▶ **PROVIDED RECORDS**:
------------------------

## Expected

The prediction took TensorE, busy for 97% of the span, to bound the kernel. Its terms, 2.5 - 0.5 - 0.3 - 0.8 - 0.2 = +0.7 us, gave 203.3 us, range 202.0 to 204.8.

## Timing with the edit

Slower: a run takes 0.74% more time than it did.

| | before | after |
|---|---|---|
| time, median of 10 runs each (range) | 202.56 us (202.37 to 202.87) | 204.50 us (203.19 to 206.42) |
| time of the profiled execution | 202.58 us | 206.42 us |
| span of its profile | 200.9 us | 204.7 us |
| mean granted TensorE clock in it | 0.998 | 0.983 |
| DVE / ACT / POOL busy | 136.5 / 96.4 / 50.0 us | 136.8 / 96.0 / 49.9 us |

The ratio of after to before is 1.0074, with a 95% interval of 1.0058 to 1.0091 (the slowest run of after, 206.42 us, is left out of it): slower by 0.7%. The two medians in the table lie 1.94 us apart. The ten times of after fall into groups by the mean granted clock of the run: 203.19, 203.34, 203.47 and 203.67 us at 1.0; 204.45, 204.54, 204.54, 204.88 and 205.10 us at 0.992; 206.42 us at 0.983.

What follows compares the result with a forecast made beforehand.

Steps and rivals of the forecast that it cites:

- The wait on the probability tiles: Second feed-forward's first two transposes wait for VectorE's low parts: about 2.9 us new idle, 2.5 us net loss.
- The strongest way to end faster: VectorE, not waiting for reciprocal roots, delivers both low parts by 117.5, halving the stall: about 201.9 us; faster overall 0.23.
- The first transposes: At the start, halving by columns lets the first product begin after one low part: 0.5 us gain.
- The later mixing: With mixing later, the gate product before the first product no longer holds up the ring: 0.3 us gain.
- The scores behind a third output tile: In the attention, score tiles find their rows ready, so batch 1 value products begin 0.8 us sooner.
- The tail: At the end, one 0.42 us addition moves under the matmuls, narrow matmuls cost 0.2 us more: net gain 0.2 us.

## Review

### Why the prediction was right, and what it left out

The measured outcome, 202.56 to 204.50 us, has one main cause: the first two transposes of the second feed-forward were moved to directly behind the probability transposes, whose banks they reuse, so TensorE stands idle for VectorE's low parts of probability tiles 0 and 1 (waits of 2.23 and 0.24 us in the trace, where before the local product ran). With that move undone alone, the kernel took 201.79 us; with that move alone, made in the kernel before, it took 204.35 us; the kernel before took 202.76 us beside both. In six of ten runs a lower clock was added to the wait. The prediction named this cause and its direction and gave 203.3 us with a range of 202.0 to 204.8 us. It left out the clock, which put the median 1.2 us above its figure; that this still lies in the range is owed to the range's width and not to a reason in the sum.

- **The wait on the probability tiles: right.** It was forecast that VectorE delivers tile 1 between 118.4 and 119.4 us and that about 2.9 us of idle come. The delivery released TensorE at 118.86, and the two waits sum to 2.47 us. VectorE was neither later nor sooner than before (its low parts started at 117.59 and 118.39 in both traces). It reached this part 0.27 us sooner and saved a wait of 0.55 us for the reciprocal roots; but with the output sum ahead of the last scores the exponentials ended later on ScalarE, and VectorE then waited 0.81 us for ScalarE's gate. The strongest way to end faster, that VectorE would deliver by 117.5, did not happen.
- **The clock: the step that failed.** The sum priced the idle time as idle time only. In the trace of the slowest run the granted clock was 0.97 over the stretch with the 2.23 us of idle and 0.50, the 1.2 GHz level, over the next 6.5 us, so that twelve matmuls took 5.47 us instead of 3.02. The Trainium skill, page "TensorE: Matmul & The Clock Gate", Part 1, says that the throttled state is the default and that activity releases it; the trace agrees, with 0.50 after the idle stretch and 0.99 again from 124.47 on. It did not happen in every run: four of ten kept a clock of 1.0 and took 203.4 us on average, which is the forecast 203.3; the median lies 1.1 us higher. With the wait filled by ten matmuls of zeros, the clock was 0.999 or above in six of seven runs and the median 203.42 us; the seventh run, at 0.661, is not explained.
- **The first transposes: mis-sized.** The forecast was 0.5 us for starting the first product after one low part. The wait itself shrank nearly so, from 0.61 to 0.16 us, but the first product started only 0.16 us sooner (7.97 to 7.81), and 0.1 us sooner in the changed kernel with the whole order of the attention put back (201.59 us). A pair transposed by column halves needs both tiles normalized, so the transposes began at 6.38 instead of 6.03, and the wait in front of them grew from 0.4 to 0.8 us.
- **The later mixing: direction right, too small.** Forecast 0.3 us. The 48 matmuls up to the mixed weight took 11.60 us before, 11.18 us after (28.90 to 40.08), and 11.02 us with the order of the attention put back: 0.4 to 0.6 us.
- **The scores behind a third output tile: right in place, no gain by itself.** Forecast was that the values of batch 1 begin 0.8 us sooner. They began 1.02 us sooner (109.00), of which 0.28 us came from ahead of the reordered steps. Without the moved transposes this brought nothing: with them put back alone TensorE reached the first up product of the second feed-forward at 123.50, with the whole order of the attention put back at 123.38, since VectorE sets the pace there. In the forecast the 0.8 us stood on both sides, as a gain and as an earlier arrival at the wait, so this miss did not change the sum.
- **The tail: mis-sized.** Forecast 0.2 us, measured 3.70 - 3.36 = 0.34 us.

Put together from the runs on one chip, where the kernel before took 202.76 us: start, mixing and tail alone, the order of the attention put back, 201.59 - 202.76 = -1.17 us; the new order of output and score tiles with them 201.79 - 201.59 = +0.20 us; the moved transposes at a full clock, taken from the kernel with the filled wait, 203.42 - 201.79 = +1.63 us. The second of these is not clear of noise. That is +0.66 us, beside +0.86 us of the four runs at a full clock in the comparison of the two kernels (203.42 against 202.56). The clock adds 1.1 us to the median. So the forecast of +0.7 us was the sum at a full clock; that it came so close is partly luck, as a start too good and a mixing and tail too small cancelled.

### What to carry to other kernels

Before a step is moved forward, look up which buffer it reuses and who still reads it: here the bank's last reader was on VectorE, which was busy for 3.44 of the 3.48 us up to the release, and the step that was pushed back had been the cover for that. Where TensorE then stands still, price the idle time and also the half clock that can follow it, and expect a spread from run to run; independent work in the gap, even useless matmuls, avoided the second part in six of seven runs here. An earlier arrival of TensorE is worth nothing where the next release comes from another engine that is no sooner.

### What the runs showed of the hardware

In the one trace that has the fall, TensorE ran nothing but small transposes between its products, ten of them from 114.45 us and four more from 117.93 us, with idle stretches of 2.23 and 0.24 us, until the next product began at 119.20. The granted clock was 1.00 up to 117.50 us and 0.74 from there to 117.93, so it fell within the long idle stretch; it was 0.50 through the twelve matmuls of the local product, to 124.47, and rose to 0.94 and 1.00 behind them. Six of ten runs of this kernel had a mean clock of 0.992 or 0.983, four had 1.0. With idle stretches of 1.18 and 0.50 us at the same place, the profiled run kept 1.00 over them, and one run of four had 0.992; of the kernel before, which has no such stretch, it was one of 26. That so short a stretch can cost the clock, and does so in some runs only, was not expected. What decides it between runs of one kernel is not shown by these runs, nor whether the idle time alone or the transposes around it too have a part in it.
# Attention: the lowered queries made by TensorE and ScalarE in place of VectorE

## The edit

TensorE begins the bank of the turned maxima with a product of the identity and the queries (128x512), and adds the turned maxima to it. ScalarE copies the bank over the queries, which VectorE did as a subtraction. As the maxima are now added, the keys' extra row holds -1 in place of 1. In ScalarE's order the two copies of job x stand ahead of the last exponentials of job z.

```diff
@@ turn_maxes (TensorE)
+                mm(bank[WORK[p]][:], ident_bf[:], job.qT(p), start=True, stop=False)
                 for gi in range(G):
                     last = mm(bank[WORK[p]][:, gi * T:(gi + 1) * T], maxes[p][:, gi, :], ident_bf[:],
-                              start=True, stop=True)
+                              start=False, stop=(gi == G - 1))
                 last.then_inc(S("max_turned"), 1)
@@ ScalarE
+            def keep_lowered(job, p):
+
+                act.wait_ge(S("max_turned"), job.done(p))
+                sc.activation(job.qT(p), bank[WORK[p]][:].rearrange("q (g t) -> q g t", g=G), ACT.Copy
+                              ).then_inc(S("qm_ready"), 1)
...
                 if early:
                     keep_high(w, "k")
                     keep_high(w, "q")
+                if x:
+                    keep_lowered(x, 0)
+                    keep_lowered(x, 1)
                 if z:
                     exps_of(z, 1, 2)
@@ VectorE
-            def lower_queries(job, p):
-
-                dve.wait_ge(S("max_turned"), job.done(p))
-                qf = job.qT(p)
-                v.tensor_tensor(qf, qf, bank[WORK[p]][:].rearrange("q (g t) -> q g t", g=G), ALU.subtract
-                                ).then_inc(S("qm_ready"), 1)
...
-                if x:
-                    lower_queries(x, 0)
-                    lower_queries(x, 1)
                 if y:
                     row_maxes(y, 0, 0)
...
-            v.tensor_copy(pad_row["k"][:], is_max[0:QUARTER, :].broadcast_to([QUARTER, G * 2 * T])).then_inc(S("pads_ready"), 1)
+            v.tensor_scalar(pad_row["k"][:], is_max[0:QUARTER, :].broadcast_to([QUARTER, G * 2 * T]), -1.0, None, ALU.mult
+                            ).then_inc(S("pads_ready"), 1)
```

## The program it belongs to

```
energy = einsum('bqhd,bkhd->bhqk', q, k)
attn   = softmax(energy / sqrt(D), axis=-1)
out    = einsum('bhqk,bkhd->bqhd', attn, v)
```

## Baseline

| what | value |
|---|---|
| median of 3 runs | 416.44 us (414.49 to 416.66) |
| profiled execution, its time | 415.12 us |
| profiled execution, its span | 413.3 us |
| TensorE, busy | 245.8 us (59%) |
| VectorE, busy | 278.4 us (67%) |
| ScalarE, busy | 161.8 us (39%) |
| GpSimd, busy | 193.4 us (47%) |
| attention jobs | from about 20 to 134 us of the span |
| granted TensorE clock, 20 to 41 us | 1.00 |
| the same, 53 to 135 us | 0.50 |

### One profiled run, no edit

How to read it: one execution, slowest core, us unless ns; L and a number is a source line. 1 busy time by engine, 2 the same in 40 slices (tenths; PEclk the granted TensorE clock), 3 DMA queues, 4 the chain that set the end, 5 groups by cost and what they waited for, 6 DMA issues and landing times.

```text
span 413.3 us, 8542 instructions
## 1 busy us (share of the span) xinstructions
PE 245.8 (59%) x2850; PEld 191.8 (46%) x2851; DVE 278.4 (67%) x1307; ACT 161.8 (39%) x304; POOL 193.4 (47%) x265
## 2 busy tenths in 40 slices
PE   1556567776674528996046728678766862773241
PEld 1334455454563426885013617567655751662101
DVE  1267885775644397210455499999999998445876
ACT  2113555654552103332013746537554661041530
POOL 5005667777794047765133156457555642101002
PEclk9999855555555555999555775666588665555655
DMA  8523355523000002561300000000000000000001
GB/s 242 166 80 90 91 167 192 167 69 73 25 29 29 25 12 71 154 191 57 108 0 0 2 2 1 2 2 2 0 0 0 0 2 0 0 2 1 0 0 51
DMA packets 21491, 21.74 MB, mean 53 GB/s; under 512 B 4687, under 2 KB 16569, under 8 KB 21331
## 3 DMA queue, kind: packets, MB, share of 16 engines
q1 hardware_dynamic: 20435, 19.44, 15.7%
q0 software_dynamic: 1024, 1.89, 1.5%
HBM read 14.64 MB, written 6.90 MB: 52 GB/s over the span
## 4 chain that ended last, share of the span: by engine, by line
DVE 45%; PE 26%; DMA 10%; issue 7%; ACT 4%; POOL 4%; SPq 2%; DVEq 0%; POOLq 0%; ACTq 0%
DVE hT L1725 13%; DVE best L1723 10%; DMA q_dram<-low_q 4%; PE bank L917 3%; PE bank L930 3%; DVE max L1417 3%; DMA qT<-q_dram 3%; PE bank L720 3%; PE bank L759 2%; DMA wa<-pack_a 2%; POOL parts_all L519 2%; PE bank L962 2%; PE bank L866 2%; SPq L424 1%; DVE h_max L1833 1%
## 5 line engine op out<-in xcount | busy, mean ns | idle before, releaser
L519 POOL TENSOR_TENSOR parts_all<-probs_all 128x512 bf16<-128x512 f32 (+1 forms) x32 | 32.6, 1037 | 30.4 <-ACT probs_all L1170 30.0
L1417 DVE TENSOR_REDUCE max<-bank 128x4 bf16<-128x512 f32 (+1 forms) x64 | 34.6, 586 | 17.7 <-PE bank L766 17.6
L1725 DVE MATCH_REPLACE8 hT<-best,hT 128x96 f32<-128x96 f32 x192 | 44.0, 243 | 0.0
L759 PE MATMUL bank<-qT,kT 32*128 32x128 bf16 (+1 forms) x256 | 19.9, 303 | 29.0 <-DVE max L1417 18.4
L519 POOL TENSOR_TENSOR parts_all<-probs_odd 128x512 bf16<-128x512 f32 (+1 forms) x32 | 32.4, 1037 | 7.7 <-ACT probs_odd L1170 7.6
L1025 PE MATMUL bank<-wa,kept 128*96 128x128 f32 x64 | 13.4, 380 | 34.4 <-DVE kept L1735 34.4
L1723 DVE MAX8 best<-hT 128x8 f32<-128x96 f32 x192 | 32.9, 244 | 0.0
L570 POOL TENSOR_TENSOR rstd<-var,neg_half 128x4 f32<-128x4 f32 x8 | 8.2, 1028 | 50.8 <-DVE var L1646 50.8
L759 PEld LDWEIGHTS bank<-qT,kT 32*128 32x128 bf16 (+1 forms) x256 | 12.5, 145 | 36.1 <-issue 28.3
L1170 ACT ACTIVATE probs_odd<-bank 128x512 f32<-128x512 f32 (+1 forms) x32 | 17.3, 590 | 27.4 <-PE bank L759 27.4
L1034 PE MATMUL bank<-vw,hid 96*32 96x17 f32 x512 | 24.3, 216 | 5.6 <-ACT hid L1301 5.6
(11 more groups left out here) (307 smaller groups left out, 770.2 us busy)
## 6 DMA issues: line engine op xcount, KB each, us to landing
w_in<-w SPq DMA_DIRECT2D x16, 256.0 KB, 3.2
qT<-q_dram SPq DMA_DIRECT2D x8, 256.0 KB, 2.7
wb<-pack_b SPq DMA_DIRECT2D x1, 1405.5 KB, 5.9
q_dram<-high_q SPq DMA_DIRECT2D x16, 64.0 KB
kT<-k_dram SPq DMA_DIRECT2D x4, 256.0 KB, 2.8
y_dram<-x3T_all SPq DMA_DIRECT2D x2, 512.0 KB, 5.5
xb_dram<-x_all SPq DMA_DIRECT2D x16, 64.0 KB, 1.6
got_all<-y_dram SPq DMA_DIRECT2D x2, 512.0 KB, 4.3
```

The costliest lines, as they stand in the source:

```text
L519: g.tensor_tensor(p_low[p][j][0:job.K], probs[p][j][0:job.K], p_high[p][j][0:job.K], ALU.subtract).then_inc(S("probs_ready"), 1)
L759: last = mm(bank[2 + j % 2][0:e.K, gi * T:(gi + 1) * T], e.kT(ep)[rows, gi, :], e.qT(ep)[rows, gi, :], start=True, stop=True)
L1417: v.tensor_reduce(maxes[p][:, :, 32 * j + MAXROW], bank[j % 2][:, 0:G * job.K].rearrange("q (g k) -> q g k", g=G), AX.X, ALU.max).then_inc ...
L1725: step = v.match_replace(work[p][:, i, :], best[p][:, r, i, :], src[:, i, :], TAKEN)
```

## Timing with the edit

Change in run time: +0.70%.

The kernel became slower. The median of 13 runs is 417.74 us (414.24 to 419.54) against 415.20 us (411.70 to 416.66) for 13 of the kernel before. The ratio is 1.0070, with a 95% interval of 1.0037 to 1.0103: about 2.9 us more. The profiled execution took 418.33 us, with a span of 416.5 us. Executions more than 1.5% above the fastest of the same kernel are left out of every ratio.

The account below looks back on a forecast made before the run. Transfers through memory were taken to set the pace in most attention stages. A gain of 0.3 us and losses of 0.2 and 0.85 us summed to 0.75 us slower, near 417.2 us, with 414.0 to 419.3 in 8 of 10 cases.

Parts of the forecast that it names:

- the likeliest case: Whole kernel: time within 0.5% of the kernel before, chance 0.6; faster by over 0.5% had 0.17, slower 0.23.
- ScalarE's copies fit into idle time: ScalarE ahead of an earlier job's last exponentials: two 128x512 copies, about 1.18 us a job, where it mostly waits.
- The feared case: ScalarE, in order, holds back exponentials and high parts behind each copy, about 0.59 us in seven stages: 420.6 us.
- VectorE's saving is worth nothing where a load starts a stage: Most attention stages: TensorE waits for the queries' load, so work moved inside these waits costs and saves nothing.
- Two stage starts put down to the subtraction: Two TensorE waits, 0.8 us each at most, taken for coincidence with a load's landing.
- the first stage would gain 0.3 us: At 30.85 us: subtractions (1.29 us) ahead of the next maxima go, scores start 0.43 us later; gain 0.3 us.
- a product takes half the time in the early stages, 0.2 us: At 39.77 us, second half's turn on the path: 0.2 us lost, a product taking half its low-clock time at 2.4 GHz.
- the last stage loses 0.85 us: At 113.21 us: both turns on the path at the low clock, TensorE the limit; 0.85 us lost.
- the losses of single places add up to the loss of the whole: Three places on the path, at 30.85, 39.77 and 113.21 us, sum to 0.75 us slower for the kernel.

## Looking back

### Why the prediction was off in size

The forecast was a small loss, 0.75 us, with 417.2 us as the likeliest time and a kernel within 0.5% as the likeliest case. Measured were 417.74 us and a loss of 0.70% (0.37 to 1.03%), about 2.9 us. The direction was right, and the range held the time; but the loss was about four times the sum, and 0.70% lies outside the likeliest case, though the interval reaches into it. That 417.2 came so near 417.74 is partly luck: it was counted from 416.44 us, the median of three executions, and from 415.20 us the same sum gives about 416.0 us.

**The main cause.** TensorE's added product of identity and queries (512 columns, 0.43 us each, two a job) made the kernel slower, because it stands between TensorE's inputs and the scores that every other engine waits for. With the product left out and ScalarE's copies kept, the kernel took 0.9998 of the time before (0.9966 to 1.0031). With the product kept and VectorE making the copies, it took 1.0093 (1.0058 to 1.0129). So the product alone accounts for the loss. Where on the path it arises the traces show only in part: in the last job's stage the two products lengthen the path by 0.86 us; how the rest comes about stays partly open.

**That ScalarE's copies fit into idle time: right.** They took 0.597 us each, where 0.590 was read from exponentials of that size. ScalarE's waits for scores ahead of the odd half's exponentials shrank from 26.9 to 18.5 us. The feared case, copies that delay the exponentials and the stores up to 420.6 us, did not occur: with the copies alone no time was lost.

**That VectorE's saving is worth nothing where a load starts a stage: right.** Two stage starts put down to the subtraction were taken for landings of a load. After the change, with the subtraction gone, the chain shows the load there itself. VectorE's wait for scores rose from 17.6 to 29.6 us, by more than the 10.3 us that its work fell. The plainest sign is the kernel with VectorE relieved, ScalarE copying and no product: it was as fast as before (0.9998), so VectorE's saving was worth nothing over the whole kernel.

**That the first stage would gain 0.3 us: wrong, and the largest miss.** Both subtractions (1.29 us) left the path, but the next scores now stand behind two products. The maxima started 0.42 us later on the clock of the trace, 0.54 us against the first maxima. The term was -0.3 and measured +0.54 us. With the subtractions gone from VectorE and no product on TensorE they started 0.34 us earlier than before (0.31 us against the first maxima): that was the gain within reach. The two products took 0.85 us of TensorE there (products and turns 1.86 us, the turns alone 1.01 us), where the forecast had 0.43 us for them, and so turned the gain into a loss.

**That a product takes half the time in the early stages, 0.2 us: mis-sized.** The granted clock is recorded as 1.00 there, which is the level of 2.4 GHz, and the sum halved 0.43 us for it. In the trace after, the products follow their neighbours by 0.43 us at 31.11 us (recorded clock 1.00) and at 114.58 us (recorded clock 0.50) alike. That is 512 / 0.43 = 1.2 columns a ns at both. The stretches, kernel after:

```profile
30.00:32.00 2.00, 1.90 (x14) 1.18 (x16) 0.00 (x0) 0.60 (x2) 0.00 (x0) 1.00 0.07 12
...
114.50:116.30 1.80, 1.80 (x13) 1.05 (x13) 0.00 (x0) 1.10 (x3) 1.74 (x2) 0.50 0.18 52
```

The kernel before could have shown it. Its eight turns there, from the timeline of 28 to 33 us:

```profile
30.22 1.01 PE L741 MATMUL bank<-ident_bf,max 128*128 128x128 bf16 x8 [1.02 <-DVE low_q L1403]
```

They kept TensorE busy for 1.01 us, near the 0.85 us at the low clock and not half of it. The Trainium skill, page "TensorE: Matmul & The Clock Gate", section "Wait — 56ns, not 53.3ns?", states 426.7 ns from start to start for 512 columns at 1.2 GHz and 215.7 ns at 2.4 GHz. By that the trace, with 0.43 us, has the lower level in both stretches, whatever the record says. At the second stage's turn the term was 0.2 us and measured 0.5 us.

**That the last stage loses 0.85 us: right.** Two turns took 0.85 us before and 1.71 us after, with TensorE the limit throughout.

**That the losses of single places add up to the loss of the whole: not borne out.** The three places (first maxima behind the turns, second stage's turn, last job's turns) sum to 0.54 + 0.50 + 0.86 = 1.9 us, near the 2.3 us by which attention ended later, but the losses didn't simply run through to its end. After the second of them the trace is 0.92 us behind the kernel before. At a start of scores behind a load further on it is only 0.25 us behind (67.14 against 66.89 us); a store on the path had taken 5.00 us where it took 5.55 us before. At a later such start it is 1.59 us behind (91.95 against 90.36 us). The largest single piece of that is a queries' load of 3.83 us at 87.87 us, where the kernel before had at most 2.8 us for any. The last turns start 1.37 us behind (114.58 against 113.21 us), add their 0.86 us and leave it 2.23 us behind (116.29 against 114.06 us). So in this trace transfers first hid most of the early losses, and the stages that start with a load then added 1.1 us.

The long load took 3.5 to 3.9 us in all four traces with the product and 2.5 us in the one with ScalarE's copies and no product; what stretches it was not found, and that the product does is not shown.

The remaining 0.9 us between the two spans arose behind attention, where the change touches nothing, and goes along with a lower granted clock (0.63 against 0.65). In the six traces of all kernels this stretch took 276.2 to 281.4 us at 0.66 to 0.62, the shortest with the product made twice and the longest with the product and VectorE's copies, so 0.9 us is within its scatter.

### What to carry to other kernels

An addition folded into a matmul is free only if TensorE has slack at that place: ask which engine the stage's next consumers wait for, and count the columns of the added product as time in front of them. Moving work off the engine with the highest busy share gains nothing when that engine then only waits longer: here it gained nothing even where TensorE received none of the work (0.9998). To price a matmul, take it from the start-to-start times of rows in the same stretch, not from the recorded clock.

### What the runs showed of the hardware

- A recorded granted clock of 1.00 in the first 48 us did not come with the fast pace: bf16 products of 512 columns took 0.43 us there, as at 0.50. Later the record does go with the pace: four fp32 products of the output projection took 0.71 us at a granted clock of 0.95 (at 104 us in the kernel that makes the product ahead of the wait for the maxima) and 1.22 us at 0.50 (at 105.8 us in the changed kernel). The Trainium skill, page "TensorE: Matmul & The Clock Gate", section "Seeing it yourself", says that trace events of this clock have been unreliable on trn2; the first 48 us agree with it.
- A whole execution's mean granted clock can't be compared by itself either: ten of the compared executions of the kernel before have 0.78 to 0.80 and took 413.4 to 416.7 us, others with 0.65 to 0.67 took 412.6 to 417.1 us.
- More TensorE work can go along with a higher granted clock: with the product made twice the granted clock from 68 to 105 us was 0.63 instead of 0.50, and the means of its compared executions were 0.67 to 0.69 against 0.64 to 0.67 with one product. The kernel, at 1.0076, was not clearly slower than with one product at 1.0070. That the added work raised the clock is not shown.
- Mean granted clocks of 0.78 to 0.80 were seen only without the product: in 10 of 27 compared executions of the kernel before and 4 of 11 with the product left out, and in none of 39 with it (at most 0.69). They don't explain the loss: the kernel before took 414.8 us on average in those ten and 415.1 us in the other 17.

------------------------

Which lines of the listing contain the string "groups"? Copy every one of them.

▶ **YOUR RESPONSE**:
The ratio of after to before is 1.0074, with a 95% interval of 1.0058 to 1.0091 (the slowest run of after, 206.42 us, is left out of it): slower by 0.7%. The two medians in the table lie 1.94 us apart. The ten times of after fall into groups by the mean granted clock of the run: 203.19, 203.34, 203.47 and 203.67 us at 1.0; 204.45, 204.54, 204.54, 204.88 and 205.10 us at 0.992; 206.42 us at 0.983.
How to read it: one execution, slowest core, us unless ns; L and a number is a source line. 1 busy time by engine, 2 the same in 40 slices (tenths; PEclk the granted TensorE clock), 3 DMA queues, 4 the chain that set the end, 5 groups by cost and what they waited for, 6 DMA issues and landing times.
(11 more groups left out here) (307 smaller groups left out, 770.2 us busy)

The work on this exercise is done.